Police mission

An Idaho Statesman article today started by reciting several recent police cases in Boise, all dangerous and all having in common the participation of someone who had a mental problem. It went on, “By noon Thursday, Boise Bench Patrol Officer Gary Wiggins had fielded four mental health-related calls. “It’s a daily occurrence for us,” said Wiggins, a 20-year veteran.”

No doubt it is. Police all over the country have been finding the same thing, a large and seemingly growing portion of what they do dealing not with conventional bad guys but with people whose issue are social and health-related. What varies from department to department is how they respond to this.

The Portland police bureau was one of the earlier major organizations in the country to go after this issue in a serious way. The last couple of chiefs have made it a priority – maybe driven especially by the fact that most of the city’s recent high-profile shootings have involved people with mental health problems – and have tried some new tactics. In some cases, that has meant police being pro-active, trying to work with people before a situation develops into crisis. It turns them, to a degree, into social workers. The city has established mental health liaison positions, intensive working relationships with social workers, and much more.

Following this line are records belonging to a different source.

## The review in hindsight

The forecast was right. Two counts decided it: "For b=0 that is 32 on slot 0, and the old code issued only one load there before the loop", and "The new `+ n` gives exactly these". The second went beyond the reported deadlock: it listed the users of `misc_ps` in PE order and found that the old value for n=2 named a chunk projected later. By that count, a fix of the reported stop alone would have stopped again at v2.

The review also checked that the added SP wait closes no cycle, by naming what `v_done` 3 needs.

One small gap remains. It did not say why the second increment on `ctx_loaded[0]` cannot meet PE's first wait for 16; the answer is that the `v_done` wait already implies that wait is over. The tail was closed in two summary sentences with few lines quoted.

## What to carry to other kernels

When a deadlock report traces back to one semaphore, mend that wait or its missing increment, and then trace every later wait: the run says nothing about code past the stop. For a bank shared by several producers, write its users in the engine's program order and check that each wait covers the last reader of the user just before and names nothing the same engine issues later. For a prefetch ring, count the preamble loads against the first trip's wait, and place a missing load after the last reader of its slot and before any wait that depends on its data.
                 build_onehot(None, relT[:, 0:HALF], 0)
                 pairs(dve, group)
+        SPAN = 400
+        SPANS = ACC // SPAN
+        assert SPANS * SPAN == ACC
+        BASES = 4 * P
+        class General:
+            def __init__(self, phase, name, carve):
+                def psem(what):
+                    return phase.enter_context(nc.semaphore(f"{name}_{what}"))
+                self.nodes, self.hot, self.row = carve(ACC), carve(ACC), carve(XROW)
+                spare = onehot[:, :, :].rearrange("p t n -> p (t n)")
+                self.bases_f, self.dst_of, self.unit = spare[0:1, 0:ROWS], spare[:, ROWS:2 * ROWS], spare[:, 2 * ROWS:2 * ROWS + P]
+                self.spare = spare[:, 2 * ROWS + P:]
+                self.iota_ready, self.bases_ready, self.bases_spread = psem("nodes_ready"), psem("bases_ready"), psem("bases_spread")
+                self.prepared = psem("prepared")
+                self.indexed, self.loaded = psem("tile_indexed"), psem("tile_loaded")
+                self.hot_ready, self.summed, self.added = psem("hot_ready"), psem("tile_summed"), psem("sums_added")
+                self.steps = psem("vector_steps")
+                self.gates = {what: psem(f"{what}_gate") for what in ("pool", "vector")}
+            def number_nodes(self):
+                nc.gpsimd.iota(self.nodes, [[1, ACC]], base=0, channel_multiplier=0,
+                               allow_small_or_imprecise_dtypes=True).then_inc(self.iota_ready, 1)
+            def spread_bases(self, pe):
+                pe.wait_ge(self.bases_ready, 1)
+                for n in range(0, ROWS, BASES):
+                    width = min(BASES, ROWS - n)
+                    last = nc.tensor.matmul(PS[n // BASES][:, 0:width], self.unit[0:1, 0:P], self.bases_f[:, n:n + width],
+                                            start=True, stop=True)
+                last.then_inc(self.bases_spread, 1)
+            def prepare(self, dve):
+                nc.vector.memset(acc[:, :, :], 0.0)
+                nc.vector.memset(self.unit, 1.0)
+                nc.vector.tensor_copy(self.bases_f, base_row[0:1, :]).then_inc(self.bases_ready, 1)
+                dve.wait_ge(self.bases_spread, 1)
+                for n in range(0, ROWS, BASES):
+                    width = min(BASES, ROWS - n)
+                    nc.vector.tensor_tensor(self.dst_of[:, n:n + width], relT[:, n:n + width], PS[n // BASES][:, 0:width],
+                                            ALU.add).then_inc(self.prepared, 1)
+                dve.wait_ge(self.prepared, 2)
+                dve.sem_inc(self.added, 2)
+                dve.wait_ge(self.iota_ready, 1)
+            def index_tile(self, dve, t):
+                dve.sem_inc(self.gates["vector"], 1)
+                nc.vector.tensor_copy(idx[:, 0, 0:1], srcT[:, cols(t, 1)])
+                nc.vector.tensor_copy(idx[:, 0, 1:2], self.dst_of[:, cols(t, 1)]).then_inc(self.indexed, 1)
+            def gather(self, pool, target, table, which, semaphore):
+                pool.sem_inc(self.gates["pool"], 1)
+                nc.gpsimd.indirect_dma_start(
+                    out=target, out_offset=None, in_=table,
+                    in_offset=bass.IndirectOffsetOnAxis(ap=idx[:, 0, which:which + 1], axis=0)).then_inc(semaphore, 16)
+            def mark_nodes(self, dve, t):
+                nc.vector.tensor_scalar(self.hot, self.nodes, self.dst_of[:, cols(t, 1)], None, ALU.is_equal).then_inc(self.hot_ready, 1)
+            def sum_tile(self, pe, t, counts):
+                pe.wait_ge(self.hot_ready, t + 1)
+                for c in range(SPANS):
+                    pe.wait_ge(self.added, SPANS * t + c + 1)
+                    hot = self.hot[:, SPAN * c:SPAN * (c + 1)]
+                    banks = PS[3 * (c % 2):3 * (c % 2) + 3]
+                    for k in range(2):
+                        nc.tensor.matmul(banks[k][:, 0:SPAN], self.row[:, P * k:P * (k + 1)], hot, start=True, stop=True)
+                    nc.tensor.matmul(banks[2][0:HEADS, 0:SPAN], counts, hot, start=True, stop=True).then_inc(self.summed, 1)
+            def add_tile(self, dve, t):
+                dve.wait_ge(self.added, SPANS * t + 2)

It’s a work in progress. The police association isn’t entirely happy, and neither are many of the mental health advocates. But there does seem to be a common recognition that for police to simply hang back and wait until shots are fired isn’t good enough.

The Statesman article suggests that Boise is still working through some of this in earlier stages:

“Boise Police Chief Mike Masterson said these cases and the May 31 death of Troy Epperly are among reminders that services are lacking for Idahoans who need mental health care and that police are shouldering a growing burden. Epperly confronted police outside a Boise residence after telling his estranged wife he intended “suicide by cop.” He refused to drop his gun. Police shot him. He died in the hospital. … Masterson and Wiggins hope for a day when mental health issues are resolved long before they become crises requiring police intervention.”

Come that day, police probably will have to be a pro-active part the situation before it turns deadly. And that will mean a revolution in policing.